Tan Nam Seng, 72, pleaded guilty last month to a charge of culpable homicide not amounting to murder by stabbing 38-year-old Spencer Tuppani near Boon Tat Street three years ago.

The judge said this was a "vicious and brazen killing" but noted the accused's major depressive disorder in effect at the time, as well as his "fast-deteriorating" health, which has weighed heavily on the judge's mind.

Tan's actions came after Mr Tuppani enacted a slew of business moves that Tan perceived as a ploy to cheat him of his company. They also lived in the same household, even after Tan's daughter discovered Mr Tuppani's affair with another woman and the couple was quarrelling frequently.

The elderly businessman, who had three daughters working in his company, was also suffering from major depressive disorder that significantly impaired his mental responsibility for the act.

On the day of the incident — July 10, 2017 — Tan saw his son-in-law eating at a coffee shop at 121 Telok Ayer Street.

Tan retrieved a knife from the company's office at Cecil Court before approaching the younger man, who was with three friends.

The accused told the younger man "you are too much" in Hokkien, before stabbing him three times in quick succession and following the victim as he stumbled away and collapsed in front of an F&B outlet.

Tan stood over his son-in-law and stopped others from helping him, telling them to "let him die" and that "I wish to kill him". Before the police arrived, Tan kicked the younger man's face twice, before calling his daughter.

He said to her: "I can't sleep at night. I have done it. I have killed him. Don't cry. I am old already. I am not scared (of) going to jail."

His daughter cried over the phone and told her father not to do anything, but Tan replied: "What's done cannot be undone."

The victim was found with three stab wounds and died of one of them, which perforated a heart artery.


The prosecution asked for 12 years' jail, saying that while Tan was suffering from major depressive disorder, there were "crucial" aggravating factors including the fact that it was "a revenge tragedy".

Tan exacted revenge on his son-in-law, in a "brutal, public and unprovoked killing" in broad daylight, said Deputy Public Prosecutor Lim Jian Yi.

The act was committed in "a very public place in the middle of the central business district", with a clear reaction from the public of shock and alarm.

Another aggravating factor was Tan's "cold and callous behaviour after the stabbing, preventing help from being rendered".

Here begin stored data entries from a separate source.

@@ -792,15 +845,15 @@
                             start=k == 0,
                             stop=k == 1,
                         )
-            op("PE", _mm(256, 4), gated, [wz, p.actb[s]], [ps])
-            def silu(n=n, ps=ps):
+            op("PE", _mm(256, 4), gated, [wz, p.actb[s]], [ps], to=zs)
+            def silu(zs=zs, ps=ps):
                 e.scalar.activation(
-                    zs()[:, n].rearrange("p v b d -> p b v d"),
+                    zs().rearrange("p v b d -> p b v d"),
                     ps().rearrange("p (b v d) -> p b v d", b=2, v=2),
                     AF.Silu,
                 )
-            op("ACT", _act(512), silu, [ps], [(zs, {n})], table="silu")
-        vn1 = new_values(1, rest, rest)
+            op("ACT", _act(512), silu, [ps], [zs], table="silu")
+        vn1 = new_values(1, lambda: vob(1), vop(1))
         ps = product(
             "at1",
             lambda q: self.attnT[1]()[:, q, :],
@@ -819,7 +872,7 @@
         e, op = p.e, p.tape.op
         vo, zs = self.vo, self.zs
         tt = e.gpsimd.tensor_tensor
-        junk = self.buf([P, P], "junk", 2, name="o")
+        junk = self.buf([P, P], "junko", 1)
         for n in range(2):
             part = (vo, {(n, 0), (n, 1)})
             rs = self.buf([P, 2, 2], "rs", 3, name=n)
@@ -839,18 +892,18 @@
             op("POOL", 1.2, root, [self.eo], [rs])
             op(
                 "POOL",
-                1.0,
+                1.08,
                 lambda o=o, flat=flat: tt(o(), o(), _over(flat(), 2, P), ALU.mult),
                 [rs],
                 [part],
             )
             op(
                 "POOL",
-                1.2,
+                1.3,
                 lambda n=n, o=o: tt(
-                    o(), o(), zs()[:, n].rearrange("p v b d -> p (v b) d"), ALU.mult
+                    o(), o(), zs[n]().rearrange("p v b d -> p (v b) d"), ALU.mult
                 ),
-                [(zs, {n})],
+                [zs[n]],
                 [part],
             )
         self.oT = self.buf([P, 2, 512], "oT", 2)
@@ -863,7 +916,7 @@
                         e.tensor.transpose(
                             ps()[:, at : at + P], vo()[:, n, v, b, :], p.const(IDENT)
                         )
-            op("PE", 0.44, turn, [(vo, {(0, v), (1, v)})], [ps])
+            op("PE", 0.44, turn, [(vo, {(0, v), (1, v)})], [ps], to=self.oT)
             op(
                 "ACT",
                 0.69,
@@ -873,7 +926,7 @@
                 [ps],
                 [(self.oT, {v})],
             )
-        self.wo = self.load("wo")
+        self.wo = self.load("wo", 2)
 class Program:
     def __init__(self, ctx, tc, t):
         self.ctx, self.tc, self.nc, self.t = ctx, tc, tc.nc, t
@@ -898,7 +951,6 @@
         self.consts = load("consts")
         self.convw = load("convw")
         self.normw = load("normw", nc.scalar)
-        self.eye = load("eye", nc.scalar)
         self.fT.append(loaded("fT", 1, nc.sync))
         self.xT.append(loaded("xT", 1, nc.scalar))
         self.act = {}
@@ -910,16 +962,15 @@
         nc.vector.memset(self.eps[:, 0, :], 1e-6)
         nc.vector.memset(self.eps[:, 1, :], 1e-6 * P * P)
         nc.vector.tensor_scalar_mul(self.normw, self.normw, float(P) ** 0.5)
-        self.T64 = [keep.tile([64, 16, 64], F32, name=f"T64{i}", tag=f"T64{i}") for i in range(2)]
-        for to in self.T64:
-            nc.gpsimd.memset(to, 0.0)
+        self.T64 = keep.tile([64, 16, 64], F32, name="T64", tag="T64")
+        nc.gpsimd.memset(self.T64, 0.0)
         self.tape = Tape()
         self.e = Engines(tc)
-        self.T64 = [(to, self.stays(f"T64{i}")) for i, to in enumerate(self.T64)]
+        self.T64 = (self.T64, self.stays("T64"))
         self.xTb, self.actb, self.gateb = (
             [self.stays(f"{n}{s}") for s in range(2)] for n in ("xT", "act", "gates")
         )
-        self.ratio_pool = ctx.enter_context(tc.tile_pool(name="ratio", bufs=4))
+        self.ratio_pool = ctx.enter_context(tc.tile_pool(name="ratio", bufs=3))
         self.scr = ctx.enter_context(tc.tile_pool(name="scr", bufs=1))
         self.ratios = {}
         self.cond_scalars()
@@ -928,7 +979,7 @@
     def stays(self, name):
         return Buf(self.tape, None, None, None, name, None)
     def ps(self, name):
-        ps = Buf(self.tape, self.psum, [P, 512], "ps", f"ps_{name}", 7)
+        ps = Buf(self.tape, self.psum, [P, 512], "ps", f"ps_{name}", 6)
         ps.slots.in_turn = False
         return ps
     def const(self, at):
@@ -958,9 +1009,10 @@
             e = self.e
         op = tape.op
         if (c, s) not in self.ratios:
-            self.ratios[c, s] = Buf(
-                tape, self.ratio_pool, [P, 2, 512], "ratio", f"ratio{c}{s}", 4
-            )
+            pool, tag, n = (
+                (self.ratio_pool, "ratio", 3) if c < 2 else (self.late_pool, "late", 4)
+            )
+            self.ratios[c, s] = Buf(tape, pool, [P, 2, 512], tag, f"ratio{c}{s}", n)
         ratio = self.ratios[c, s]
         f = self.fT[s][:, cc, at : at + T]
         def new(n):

Mr Lim said Tan acted "quite rationally" in this case, and must be personally deterred "from taking things into his own hands in the future".

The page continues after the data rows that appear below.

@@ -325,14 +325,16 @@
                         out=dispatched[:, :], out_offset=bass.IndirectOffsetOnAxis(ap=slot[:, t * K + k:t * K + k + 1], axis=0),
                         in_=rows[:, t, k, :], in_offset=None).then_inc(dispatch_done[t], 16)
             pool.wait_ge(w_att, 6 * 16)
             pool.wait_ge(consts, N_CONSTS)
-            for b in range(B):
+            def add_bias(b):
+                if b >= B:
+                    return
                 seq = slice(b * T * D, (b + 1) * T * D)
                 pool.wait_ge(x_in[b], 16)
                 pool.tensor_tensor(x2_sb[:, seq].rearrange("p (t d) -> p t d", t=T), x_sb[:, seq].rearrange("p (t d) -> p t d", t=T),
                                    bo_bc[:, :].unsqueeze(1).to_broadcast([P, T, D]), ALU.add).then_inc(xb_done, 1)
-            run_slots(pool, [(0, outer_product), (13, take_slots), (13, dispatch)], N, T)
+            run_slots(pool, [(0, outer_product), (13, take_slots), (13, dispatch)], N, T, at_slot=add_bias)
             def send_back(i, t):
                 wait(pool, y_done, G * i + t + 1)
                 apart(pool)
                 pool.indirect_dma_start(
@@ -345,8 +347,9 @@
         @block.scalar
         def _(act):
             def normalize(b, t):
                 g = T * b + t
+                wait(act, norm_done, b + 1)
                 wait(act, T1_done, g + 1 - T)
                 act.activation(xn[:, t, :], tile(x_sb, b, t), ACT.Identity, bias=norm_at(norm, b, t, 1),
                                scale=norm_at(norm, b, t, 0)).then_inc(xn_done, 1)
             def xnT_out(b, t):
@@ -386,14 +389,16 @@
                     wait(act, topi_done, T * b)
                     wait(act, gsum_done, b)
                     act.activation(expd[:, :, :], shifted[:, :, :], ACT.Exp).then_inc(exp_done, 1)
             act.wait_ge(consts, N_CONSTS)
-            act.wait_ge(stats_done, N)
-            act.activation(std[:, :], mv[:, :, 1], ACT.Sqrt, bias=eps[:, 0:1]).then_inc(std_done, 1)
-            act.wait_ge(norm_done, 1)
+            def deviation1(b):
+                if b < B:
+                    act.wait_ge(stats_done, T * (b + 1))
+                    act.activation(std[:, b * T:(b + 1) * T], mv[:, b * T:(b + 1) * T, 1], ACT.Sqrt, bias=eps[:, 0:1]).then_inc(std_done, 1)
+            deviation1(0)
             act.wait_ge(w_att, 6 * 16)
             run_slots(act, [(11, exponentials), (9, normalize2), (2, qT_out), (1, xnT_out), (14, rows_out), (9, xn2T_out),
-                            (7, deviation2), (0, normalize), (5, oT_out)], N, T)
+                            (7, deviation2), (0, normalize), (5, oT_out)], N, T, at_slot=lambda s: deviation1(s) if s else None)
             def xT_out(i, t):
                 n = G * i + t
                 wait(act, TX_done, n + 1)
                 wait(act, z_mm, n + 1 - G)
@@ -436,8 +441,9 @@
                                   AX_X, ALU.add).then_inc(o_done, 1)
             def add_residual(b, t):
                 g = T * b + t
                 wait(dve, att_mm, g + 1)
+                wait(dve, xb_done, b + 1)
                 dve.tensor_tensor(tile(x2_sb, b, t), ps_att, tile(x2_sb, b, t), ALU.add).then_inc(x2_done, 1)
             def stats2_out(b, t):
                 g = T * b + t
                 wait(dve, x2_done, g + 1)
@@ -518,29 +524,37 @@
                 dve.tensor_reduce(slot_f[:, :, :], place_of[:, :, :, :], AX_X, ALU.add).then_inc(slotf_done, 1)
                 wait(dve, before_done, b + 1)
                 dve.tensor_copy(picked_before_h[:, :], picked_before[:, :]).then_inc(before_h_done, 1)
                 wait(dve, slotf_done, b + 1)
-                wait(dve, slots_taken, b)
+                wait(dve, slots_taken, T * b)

"There's also a general deterrence value, that the public knows you cannot take things into your own hands, even if there is a slight against your family, even if there is a commercial dispute," said Mr Lim.

He added that it is unknown whether the victim was going to cheat Tan of his business, and even if he was going to, "killing him is not the answer".

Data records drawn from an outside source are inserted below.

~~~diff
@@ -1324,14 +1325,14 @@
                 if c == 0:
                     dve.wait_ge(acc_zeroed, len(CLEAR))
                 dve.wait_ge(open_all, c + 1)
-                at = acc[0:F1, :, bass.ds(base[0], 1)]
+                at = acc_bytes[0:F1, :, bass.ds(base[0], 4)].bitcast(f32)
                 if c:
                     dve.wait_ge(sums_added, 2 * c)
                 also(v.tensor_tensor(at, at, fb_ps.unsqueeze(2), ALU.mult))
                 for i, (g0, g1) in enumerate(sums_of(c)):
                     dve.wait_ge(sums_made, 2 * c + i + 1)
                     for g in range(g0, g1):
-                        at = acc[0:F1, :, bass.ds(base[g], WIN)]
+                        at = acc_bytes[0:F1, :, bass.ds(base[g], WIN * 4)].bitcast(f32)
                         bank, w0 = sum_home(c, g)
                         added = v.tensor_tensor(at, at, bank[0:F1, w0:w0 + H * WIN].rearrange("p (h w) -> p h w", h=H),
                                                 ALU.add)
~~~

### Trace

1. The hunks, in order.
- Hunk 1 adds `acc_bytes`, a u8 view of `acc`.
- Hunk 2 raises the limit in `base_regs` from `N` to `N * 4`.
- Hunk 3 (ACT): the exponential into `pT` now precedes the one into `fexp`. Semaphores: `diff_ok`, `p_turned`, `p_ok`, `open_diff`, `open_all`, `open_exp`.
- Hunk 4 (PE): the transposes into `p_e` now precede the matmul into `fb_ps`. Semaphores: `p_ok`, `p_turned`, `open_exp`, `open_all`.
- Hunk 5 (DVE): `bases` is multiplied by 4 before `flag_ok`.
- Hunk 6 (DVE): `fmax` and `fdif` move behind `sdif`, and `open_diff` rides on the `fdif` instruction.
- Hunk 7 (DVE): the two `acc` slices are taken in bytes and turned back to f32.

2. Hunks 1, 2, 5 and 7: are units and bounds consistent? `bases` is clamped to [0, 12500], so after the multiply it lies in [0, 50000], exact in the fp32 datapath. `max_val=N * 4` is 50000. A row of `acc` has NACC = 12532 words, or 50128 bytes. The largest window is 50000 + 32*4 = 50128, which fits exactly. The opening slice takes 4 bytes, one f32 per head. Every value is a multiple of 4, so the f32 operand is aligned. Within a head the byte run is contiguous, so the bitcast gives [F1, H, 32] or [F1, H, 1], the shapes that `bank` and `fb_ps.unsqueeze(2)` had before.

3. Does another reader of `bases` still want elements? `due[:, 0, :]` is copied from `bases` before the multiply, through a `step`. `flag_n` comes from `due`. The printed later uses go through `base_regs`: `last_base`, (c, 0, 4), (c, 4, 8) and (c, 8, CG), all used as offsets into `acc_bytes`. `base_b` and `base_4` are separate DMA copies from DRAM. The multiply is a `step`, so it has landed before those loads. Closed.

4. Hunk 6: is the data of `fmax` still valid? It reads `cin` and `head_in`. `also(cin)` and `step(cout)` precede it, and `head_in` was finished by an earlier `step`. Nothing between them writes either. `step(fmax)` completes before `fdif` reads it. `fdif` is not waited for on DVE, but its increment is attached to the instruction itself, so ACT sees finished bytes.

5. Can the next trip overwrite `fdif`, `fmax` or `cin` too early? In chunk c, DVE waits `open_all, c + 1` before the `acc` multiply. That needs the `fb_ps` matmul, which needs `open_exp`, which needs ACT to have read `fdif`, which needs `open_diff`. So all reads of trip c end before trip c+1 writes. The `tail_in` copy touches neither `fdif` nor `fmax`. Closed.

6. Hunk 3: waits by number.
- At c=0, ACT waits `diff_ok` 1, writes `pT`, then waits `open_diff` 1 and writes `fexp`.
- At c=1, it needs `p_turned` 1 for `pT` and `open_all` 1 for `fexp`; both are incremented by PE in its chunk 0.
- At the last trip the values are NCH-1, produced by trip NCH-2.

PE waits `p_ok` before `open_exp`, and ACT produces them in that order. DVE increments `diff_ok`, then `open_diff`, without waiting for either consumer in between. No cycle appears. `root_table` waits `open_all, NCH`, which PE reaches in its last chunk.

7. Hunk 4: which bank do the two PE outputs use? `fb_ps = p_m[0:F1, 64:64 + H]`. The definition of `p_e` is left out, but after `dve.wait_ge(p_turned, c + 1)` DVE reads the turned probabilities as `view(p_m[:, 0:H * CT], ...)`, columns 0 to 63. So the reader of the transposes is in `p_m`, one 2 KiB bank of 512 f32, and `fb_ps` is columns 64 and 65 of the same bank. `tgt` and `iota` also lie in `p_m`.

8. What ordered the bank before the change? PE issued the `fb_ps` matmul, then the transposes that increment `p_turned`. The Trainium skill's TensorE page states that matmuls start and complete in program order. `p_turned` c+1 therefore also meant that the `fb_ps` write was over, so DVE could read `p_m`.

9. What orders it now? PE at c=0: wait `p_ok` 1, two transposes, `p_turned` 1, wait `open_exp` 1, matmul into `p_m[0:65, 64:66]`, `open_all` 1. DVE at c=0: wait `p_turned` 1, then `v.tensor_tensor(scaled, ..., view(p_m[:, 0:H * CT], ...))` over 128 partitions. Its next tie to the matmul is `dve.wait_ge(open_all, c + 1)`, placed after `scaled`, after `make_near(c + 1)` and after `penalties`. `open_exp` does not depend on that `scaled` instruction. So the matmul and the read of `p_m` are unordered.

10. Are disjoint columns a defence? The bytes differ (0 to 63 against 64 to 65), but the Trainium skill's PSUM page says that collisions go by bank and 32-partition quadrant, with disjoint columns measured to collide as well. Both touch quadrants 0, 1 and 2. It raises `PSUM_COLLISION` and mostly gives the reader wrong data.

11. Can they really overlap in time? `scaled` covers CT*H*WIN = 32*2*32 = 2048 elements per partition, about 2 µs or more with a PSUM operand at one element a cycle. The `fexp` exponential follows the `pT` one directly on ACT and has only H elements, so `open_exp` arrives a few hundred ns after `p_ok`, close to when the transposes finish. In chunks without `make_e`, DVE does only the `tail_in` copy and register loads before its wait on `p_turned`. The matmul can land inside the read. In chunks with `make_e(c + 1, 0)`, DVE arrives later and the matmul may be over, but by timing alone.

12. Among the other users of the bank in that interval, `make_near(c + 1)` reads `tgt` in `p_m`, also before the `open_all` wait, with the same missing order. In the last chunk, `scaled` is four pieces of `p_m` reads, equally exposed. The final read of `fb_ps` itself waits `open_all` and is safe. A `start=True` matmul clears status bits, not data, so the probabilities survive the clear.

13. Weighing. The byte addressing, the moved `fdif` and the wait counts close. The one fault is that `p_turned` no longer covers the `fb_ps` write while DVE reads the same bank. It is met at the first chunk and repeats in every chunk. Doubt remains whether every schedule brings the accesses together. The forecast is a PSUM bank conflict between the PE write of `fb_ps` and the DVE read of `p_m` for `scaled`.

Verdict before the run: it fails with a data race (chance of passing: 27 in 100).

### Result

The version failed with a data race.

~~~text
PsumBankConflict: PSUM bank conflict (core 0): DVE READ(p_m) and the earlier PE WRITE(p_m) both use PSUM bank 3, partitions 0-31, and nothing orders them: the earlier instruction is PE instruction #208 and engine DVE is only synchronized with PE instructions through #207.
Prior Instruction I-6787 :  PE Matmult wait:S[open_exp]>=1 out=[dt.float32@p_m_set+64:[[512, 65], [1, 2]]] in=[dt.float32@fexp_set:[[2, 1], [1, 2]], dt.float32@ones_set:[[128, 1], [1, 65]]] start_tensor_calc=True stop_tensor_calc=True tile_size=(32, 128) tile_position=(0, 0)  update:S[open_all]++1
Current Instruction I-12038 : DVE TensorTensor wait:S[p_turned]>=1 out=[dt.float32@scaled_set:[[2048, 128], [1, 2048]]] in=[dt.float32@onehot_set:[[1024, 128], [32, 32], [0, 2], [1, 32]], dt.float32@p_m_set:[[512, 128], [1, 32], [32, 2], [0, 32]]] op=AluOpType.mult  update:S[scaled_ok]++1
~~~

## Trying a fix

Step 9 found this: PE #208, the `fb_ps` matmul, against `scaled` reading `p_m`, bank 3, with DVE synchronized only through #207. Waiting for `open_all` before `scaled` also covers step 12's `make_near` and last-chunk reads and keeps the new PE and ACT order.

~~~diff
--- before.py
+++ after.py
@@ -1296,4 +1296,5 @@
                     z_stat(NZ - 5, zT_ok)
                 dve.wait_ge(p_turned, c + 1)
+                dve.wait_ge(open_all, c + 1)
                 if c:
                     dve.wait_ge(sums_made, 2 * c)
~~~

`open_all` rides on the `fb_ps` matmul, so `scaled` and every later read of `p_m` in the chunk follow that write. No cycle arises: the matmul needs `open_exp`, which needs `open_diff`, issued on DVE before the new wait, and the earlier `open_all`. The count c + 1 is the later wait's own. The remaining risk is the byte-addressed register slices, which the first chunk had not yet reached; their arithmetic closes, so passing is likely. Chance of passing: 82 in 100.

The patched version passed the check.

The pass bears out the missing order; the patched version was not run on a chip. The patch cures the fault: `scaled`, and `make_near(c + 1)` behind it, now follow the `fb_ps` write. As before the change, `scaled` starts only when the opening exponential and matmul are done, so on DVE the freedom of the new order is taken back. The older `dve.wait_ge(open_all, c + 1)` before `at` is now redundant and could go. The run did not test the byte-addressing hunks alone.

He argued for the court to give little weight to letters tendered to the court from Tan's grandchildren, asking for a lenient sentence.

"The fact is - for one thing, these three children are but three of the five children of Spencer," said Mr Lim. "Spencer has two children with another family, none of whom have said they've forgiven the accused."


Defence lawyer Wee Pan Lee said Tan is a divorcee who received only primary school education, beginning work as a coolie for a transport contractor in his early teens. 

He worked his way up to become a ferry clerk and later started his own shipping and transport cargo company at the age of 27. At its peak, the group of companies employed more than a thousand people, and Tan intended to groom Mr Tuppani to run the business with his daughters after retirement.

However, when Mr Tuppani handled the sale of the business, Tan and his daughter each received only S$450,000 instead of the S$1 million Tan said Mr Tuppani had promised. They also were not given the shares in the new company promised by Mr Tuppani, said the defence.

Over the years, Mr Tuppani hired his parents as employees and used company funds to pay for his younger brother's overseas education.

"He used company funds to fund his own lavish lifestyle ... for expensive cars, luxury watches and the upkeep of (his) mistresses," said Mr Wee.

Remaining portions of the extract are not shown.